▶ [Work instructions]:
The required result is every line of the records that includes "astype".

▶ [Source data]:
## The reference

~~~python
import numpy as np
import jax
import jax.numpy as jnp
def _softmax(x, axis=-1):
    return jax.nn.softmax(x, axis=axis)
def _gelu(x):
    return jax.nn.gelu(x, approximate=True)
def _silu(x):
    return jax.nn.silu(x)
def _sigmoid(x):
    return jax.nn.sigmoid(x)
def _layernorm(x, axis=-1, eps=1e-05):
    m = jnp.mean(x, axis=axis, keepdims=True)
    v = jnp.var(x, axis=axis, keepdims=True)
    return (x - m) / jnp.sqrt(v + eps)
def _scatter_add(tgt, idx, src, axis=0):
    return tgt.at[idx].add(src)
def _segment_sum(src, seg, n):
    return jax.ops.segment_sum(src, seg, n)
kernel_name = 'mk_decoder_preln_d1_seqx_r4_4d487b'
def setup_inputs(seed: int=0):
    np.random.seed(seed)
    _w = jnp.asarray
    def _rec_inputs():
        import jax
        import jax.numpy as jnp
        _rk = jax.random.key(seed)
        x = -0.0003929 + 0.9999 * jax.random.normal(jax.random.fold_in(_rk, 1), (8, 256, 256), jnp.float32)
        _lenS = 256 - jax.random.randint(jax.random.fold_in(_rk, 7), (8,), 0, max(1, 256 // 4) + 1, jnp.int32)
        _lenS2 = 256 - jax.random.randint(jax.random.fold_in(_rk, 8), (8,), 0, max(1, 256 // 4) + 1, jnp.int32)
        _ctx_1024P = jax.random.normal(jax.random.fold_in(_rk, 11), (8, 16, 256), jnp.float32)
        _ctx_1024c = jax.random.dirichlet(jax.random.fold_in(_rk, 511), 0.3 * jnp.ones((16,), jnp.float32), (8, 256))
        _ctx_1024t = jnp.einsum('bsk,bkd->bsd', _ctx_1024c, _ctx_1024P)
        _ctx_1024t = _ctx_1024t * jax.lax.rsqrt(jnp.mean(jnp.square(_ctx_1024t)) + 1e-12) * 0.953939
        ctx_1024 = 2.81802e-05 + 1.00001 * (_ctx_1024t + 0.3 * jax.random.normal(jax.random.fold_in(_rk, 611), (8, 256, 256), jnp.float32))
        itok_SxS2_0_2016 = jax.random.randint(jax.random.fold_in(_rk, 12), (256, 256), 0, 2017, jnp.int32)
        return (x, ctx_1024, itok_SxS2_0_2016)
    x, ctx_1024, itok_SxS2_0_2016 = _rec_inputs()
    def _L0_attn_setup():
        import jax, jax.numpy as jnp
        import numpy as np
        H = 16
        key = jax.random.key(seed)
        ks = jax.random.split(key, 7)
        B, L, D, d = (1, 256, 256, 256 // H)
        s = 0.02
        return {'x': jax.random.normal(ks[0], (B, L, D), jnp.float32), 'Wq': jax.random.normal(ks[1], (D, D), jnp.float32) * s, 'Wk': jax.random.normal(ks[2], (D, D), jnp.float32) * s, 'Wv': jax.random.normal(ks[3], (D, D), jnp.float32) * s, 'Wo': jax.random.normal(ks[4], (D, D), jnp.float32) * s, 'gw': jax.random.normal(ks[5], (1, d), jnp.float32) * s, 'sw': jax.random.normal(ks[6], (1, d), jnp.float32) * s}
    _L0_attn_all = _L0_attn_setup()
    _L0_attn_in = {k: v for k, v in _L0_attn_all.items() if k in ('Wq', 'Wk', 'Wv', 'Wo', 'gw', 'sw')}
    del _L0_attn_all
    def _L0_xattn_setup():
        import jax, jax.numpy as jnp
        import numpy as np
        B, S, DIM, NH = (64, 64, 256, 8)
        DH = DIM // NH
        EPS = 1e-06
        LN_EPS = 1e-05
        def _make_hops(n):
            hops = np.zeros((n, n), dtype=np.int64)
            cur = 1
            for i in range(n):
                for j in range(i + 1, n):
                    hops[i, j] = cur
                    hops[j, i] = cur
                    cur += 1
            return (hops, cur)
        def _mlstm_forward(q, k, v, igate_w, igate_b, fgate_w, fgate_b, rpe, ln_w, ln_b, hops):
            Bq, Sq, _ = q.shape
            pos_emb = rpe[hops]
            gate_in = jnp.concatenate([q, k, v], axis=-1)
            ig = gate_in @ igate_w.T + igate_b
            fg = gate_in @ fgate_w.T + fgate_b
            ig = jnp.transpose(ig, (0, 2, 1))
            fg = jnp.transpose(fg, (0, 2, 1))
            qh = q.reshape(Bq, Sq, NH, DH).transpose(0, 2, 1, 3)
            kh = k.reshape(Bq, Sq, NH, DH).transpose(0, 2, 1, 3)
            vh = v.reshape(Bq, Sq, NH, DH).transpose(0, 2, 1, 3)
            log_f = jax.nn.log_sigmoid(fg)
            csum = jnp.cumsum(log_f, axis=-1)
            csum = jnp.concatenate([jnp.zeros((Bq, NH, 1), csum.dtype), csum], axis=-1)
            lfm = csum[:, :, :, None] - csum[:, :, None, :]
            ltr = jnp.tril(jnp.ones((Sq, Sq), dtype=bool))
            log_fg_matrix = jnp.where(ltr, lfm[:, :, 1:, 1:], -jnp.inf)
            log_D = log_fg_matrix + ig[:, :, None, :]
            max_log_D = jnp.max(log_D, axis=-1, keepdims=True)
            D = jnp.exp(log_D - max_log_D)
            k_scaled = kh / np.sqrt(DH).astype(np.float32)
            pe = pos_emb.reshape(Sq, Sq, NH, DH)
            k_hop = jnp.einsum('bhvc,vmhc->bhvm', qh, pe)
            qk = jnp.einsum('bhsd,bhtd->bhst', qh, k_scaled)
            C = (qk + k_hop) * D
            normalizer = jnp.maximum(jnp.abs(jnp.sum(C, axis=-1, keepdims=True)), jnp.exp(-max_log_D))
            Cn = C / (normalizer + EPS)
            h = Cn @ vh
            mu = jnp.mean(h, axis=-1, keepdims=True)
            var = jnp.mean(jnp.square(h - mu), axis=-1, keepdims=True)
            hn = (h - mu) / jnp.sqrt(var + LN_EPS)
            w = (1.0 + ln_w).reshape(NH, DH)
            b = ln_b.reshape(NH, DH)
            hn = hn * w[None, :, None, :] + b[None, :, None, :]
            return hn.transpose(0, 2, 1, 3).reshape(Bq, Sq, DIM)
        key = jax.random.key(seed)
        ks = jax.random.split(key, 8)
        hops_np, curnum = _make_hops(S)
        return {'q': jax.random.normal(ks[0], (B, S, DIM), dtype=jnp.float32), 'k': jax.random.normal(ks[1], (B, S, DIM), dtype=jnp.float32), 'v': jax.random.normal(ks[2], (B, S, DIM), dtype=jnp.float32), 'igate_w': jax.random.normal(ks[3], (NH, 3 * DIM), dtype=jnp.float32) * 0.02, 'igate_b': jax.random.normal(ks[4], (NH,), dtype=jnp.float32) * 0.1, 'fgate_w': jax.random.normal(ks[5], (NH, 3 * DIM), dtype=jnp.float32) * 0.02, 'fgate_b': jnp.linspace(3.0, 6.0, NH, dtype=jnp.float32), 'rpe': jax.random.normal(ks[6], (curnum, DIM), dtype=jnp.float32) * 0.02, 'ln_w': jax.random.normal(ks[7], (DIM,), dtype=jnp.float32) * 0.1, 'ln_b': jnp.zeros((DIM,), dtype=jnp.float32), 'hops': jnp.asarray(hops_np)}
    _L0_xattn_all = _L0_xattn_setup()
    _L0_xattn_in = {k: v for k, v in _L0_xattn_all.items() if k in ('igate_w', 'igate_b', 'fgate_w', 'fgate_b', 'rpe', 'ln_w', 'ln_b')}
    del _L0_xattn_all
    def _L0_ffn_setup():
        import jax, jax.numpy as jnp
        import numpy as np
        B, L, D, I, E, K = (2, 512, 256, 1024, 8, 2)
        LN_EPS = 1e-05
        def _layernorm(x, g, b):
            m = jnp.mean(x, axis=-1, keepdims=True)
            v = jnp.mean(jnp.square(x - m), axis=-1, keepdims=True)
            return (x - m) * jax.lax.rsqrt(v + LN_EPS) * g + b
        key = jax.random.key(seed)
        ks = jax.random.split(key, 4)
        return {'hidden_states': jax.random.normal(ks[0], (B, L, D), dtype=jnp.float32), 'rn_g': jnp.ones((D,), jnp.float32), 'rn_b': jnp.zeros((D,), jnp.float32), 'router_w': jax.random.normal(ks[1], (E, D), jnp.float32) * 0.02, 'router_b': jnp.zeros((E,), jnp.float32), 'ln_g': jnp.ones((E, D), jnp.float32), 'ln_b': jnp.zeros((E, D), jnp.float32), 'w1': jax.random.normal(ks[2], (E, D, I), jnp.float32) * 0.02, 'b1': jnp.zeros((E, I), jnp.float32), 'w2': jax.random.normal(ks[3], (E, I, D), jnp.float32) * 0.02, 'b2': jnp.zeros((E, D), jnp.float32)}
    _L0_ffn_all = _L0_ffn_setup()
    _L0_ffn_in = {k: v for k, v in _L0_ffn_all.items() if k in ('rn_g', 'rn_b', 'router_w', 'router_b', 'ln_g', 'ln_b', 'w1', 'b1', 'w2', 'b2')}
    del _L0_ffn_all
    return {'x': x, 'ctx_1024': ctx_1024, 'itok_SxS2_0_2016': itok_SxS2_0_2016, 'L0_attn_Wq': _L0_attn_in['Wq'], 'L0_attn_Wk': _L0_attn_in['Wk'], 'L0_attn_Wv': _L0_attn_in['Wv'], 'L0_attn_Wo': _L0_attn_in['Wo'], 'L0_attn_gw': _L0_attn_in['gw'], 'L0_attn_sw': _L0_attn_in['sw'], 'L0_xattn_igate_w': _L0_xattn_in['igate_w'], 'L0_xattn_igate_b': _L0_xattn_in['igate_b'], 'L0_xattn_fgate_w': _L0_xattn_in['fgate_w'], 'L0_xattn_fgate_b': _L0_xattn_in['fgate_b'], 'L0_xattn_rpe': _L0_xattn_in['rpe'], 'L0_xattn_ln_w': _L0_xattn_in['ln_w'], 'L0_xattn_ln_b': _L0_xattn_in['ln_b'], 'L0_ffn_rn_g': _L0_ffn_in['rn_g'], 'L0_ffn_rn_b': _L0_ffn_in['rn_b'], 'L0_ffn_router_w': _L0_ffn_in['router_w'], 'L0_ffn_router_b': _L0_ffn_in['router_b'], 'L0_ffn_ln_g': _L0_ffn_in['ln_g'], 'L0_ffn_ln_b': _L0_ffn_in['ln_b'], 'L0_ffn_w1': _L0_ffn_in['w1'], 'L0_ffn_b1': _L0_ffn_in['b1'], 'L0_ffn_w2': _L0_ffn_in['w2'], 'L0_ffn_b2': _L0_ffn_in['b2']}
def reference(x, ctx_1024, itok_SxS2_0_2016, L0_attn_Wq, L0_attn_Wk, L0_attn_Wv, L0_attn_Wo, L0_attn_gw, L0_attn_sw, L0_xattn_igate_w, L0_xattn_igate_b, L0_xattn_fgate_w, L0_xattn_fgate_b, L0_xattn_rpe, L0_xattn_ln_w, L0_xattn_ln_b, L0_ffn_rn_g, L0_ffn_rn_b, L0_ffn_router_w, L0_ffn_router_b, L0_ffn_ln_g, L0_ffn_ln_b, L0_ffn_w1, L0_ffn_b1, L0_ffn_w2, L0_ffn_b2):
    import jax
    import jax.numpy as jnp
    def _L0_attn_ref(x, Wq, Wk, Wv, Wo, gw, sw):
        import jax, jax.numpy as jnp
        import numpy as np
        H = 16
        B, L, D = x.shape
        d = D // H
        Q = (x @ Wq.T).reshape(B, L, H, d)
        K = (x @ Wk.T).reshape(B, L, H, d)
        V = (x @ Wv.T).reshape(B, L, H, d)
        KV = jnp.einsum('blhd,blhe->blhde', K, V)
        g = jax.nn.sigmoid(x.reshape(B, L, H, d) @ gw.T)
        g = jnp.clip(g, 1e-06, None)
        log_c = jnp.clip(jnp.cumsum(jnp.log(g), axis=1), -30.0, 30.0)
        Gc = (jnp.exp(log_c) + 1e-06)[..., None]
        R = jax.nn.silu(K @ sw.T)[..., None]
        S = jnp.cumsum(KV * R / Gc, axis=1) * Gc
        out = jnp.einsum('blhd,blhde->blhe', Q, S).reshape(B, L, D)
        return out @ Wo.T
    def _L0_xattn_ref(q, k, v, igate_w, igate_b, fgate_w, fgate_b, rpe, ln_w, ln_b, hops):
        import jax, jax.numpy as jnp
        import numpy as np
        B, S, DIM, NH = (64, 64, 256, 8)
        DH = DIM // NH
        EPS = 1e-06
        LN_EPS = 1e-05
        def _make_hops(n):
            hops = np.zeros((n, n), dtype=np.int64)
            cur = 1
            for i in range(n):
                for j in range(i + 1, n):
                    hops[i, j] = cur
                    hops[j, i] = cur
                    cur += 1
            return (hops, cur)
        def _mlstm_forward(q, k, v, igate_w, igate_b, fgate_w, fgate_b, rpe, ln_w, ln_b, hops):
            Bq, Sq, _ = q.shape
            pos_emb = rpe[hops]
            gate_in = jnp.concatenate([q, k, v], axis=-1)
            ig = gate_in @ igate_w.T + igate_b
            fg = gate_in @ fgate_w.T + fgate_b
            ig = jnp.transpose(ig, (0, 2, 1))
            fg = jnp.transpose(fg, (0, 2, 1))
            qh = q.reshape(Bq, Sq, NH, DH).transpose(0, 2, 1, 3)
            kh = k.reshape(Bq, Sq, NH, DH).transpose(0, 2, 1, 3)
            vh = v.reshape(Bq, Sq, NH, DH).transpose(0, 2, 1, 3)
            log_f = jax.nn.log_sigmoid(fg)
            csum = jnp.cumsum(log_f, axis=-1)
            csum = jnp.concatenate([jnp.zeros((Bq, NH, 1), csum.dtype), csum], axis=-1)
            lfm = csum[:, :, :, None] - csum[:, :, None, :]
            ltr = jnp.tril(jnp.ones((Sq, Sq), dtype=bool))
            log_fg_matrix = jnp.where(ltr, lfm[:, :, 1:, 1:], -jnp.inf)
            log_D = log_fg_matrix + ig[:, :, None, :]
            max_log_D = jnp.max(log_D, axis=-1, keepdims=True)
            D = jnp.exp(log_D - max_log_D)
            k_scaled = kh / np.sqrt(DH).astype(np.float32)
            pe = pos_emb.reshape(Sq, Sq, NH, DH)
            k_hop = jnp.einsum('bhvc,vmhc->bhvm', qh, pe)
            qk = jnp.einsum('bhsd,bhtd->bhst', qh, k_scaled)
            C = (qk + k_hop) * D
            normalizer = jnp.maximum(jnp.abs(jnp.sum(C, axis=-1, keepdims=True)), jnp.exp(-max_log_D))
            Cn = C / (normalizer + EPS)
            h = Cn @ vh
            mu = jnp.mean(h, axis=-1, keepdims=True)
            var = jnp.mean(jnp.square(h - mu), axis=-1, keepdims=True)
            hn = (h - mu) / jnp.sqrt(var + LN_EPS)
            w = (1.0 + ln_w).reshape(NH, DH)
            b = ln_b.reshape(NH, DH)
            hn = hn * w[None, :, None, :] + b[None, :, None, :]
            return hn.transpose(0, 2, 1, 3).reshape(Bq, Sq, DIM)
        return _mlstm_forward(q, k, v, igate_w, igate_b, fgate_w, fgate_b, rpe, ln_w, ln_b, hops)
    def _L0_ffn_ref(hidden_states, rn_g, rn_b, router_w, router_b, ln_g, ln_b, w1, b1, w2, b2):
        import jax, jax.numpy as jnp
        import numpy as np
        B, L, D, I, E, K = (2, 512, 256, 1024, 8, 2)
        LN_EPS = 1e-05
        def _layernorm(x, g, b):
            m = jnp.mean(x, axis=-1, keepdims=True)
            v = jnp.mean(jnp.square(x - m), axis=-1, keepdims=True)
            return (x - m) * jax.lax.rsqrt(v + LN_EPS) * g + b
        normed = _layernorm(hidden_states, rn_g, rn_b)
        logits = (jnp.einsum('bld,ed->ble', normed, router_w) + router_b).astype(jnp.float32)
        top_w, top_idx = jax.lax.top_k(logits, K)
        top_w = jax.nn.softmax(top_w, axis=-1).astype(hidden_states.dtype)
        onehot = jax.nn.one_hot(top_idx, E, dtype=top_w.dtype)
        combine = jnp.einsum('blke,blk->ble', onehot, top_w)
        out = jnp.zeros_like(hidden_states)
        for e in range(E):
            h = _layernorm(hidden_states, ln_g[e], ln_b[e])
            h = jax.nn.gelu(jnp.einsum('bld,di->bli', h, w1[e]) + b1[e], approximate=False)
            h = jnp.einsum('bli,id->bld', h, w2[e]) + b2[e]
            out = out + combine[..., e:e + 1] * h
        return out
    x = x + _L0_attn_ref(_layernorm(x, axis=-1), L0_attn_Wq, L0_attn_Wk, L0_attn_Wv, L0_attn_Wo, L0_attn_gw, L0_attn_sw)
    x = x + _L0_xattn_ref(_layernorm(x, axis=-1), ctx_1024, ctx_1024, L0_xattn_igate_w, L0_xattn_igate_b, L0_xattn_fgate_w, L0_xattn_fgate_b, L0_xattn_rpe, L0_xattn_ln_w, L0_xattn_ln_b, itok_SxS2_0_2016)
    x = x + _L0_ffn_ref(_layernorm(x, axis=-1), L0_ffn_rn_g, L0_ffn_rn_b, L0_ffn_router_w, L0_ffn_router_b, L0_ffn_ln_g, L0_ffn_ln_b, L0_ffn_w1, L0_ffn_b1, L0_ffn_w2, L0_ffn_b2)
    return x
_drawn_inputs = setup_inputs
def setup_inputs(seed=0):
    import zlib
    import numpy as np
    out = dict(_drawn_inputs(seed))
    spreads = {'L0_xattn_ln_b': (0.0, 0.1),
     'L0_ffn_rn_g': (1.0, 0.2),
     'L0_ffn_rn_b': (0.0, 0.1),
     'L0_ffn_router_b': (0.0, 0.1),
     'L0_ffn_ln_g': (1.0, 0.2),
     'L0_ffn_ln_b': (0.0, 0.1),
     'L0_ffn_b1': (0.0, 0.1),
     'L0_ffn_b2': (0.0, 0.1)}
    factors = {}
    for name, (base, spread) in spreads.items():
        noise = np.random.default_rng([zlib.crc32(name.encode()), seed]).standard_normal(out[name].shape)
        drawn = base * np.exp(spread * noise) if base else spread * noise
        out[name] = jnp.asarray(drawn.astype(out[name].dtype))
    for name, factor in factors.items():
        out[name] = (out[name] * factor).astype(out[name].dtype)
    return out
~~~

▶ [Expected answer]:
            k_scaled = kh / np.sqrt(DH).astype(np.float32)
            k_scaled = kh / np.sqrt(DH).astype(np.float32)
        logits = (jnp.einsum('bld,ed->ble', normed, router_w) + router_b).astype(jnp.float32)
        top_w = jax.nn.softmax(top_w, axis=-1).astype(hidden_states.dtype)
        out[name] = jnp.asarray(drawn.astype(out[name].dtype))
        out[name] = (out[name] * factor).astype(out[name].dtype)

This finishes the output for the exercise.